As the New York Times put it recently, “It’s part of her greatness that her poems are relatively easy to access while impossible to utterly get to the bottom of. They have echoing meanings; you can tangle with them for a long time.”

As a teacher she was never cruel or sarcastic in her criticism, but encouraging of everyone, regardless of style.

One day in class she said she needed a volunteer to teach her undergraduate workshop because she had another commitment. Only two of us raised our hands. She asked us for a few poems and then chose me, saying something like she felt more of a kinship with my work. I went home and cried.

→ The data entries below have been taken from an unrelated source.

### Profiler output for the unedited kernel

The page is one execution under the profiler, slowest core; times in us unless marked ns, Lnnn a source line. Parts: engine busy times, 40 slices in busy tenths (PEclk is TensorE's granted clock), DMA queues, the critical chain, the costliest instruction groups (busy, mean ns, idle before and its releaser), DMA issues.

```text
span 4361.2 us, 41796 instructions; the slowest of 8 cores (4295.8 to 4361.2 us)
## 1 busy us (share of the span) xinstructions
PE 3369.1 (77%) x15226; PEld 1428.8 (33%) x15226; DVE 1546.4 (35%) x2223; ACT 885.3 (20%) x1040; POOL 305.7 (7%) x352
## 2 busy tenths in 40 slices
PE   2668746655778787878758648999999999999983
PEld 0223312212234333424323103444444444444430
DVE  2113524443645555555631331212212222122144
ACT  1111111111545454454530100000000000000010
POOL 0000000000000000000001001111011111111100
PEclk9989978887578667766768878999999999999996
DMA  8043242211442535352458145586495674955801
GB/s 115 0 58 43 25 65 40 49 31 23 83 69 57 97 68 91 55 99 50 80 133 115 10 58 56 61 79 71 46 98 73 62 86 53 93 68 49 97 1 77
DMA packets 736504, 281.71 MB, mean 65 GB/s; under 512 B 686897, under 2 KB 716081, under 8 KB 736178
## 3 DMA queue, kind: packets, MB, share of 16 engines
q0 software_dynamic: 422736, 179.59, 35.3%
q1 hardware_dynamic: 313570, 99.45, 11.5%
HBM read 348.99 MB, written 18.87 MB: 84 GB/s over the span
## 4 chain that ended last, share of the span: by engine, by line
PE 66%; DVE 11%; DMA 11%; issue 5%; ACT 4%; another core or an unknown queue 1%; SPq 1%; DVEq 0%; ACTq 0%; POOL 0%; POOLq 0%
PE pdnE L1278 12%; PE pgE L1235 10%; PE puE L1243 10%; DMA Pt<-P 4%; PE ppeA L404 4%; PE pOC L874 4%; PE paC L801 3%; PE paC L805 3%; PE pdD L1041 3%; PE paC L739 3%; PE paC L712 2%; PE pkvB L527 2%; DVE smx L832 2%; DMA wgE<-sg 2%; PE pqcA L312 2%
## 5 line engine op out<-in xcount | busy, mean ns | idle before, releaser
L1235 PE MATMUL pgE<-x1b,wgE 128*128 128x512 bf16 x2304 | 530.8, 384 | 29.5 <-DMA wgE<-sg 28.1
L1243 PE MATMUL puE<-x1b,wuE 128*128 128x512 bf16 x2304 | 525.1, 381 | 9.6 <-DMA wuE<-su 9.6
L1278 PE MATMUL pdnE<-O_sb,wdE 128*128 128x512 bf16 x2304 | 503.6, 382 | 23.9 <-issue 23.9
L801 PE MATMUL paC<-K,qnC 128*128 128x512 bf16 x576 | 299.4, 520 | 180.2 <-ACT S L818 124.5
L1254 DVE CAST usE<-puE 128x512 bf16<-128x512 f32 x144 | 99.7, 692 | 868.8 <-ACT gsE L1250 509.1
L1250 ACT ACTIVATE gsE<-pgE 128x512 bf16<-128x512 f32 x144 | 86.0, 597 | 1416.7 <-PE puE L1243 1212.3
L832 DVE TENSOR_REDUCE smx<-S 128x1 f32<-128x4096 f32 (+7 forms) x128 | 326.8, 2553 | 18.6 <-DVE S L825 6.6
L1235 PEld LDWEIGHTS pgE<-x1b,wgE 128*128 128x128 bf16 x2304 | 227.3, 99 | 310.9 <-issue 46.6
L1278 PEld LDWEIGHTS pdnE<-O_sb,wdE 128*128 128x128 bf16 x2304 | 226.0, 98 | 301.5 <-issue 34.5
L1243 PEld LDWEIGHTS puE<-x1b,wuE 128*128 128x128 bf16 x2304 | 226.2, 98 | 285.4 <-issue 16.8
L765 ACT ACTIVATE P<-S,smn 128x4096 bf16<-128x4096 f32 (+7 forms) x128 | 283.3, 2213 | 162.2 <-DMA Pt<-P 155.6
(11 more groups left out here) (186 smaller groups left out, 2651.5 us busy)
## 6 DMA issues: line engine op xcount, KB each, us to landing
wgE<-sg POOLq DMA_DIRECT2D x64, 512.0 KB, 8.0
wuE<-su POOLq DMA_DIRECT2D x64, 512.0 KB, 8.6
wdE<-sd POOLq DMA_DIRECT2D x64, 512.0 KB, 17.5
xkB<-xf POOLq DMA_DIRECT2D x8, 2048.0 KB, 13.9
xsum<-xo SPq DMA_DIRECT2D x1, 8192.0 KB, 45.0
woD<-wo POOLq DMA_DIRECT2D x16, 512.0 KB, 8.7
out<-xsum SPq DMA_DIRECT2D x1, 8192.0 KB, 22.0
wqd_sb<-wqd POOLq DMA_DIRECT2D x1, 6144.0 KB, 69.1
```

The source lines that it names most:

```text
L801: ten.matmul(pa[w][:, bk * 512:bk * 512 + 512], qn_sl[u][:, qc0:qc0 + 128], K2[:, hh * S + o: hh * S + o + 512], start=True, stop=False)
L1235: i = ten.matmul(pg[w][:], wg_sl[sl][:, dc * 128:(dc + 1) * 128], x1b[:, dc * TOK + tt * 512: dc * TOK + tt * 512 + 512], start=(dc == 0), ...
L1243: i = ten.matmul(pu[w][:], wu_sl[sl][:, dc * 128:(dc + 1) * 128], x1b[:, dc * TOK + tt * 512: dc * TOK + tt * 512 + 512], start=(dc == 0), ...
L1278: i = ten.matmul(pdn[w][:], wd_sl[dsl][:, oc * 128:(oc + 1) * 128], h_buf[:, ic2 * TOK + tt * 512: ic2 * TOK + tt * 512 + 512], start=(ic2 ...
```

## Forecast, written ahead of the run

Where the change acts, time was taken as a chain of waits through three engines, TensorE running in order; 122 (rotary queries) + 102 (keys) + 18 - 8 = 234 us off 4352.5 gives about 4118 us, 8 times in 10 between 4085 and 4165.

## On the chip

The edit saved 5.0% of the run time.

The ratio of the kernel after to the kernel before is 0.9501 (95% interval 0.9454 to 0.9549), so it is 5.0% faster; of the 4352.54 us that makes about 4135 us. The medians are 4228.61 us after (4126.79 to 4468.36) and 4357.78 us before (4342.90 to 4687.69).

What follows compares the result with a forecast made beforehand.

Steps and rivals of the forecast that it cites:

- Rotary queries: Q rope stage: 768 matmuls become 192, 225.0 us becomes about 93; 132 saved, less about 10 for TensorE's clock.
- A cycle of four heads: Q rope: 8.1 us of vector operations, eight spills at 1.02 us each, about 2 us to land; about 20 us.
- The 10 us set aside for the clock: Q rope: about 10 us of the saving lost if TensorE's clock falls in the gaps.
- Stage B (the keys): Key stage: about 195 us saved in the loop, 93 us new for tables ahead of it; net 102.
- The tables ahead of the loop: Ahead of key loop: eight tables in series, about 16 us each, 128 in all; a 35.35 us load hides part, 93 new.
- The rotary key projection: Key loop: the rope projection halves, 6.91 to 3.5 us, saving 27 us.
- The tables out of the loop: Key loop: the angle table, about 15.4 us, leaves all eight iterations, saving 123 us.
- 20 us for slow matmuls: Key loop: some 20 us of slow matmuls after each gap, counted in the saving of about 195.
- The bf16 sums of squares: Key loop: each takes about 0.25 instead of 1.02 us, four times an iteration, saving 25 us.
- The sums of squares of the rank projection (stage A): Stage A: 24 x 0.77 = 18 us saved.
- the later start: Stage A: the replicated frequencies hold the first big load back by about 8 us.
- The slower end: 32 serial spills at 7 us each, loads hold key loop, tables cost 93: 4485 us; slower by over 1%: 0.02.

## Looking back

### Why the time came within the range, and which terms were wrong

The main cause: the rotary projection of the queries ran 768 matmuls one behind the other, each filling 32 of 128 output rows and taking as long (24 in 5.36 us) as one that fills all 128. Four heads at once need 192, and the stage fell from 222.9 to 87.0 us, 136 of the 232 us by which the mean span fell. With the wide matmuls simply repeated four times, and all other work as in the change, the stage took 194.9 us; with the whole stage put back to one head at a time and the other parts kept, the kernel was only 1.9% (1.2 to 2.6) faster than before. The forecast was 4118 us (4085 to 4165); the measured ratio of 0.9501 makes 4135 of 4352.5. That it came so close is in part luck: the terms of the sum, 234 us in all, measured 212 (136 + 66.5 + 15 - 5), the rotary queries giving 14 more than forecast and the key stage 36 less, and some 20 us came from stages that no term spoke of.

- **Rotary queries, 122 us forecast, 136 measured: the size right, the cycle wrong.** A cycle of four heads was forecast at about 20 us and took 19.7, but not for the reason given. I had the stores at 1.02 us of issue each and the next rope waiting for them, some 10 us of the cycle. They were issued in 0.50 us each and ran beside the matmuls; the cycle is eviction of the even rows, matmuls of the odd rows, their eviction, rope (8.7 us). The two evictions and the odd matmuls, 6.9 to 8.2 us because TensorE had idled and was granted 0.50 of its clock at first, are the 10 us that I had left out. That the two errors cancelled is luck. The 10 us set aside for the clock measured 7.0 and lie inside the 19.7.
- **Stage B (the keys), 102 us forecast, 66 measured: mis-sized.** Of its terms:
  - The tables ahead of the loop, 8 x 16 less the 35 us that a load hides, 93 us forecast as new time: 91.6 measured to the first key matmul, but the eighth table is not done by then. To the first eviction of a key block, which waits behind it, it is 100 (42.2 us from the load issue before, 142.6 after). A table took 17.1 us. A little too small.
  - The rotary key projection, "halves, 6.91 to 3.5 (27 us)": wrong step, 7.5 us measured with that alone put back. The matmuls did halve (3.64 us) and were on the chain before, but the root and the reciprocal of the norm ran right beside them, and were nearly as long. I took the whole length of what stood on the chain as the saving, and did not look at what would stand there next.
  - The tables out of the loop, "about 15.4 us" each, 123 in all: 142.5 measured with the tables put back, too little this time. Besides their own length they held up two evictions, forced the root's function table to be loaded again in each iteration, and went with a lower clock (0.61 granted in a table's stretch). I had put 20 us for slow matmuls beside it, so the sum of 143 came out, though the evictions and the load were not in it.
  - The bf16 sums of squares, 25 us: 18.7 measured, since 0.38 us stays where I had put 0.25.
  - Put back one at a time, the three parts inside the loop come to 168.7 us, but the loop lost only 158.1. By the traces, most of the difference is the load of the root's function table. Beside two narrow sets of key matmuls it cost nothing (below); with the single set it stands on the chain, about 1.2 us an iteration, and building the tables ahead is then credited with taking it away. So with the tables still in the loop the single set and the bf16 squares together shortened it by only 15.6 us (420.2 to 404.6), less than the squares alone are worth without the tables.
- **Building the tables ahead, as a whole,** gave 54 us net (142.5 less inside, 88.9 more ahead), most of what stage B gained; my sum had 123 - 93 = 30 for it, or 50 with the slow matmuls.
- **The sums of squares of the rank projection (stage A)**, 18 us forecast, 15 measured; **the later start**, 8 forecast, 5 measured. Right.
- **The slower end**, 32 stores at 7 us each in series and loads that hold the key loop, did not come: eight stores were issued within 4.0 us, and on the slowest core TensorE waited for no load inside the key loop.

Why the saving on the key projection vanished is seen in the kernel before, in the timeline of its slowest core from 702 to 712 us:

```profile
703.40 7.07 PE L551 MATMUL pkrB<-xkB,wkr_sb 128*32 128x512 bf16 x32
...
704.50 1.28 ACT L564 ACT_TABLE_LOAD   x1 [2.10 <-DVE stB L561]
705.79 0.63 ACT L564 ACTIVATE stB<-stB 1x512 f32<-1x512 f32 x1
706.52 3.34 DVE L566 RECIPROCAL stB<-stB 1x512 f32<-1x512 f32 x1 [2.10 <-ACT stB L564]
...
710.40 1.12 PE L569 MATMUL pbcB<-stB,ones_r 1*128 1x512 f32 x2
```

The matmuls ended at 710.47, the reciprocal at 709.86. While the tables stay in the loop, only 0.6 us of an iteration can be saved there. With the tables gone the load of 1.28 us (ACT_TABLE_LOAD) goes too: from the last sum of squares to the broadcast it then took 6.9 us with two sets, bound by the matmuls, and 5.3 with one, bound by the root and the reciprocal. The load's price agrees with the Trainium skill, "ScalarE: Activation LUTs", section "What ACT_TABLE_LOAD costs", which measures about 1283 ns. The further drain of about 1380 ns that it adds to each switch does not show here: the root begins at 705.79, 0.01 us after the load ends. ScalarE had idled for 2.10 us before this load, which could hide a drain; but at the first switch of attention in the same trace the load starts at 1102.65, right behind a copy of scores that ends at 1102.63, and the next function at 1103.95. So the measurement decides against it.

On the last day of the workshop, I asked her to sign my copy of Firstborn. She literally recoiled, saying, “That book embarrasses me. I was so young!” Yes, a youthful prodigy who drew on her inner pain to produce breathlessly beautiful poems. “But I love it,” I said, and she acquiesced. She jotted an inscription and gave it back: “For Dana, with admiration for your sharp intelligence and gusto. Not many better combinations. Warmly, Louise.”

She threw a party at her house in Laguna Beach. I remember she wore a colorful offthe-shoulder peasant blouse and served a lovely tray of tomato and fish, maybe salmon. She put on music and danced and flirted, which surprised me, since her poems denoted someone who sat around all day smoking cigarettes and wearing black. Her poems were dark and stark, but she clearly relished life.

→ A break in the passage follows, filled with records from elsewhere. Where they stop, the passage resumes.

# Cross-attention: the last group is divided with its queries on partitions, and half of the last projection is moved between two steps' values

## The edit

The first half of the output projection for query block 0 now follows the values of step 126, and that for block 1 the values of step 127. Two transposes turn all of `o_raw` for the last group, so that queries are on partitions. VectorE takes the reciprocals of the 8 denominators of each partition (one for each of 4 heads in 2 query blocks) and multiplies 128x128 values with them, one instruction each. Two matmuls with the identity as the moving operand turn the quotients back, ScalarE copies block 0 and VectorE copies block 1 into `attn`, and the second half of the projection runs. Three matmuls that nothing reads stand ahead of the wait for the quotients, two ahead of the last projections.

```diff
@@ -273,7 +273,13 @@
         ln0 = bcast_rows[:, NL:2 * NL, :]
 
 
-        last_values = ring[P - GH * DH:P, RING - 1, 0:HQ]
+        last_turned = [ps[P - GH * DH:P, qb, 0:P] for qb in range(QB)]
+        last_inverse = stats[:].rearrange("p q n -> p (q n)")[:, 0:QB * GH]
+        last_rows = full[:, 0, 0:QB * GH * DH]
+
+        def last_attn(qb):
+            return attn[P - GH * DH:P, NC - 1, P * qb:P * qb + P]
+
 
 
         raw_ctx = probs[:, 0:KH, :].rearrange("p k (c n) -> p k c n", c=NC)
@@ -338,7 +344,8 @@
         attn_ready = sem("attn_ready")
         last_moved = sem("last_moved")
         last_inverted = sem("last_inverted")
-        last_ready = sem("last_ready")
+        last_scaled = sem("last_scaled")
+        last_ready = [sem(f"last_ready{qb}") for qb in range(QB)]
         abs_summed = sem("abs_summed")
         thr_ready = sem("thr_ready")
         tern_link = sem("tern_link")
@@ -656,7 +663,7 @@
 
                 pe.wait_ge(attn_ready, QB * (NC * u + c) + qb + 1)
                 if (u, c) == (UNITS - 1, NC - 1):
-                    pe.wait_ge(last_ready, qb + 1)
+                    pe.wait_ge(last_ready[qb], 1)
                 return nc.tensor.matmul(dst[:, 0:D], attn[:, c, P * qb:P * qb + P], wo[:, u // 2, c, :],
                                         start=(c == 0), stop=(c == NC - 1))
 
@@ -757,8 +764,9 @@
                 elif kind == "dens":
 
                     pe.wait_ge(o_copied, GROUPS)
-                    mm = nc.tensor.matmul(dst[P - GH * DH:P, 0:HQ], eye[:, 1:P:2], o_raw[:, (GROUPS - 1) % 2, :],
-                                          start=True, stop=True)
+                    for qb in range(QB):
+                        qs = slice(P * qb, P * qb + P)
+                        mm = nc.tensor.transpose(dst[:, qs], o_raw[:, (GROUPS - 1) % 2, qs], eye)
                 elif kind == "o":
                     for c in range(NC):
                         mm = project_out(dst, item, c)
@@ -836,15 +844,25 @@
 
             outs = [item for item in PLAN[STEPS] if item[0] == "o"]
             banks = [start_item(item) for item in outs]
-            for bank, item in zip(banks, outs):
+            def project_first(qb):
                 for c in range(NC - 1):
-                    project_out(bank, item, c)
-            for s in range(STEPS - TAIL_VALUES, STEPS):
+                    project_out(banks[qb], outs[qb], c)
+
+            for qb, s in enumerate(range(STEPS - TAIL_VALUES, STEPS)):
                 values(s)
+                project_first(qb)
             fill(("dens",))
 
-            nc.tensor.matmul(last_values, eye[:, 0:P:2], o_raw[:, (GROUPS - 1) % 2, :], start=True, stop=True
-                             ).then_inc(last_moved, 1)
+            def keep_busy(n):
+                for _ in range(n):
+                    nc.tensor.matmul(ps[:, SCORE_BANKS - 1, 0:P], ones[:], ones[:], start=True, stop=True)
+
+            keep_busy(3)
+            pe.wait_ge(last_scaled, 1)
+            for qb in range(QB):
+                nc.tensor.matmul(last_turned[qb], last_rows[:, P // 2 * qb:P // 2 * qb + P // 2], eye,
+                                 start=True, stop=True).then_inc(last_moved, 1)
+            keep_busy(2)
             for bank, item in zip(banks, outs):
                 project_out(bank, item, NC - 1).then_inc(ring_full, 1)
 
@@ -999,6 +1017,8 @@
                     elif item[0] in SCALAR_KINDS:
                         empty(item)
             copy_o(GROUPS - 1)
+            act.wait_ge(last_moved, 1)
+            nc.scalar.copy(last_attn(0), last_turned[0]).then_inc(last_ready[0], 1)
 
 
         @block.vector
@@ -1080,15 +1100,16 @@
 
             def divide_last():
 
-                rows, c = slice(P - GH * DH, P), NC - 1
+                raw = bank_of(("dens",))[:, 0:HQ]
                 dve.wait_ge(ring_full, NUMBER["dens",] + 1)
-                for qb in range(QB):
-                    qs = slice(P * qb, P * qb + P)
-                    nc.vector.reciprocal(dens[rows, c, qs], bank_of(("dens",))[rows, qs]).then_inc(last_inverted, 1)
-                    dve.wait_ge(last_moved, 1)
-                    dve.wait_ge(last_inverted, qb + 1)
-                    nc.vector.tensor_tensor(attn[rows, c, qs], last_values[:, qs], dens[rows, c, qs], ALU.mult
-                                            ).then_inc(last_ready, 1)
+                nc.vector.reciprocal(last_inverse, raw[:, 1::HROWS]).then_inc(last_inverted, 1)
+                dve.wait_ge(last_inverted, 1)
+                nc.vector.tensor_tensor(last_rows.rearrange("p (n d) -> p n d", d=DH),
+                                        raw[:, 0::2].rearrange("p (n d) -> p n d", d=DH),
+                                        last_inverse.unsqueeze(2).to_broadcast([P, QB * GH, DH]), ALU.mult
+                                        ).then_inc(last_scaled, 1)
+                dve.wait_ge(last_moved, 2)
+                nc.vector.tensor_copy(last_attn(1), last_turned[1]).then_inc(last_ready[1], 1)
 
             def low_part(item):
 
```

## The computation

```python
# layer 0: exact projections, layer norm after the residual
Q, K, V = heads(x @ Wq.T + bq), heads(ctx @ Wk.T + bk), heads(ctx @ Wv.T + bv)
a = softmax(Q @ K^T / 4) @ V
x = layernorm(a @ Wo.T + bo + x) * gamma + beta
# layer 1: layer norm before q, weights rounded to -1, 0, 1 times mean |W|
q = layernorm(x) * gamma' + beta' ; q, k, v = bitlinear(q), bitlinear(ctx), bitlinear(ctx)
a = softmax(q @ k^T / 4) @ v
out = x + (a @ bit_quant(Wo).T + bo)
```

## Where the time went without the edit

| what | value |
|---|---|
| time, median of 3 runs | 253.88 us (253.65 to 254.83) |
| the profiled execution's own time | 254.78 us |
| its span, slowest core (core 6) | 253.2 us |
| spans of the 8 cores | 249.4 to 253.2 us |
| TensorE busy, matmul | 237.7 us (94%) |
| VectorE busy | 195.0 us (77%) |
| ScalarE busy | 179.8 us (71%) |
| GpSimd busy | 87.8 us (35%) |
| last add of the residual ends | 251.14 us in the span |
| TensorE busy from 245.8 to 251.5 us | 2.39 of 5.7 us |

I didn’t stay a poet long enough to have early work to be embarrassed by. The poetic muse deserted me, though I enjoyed the entanglement while it lasted.

The summer before entering the MFA program at UCI, I interned at a big newspaper

in Southern California. While there I dated, quite briefly, a reporter who told me, “Poetry always struck me as a parlor trick.” Perhaps he was right. For me it was. For Louise Glück, I believed, poetry was survival.

I ended up a journalist of sorts. But over subsequent decades, every time Louise Glück released a new book, I bought it, and read it. These volumes occupy an entire shelf in my library, a testament to one who survived.

And now I can say when I was twenty I sat in as a teacher for a remarkable poet who went on to win the Nobel Prize forty years later. Which is something, I guess.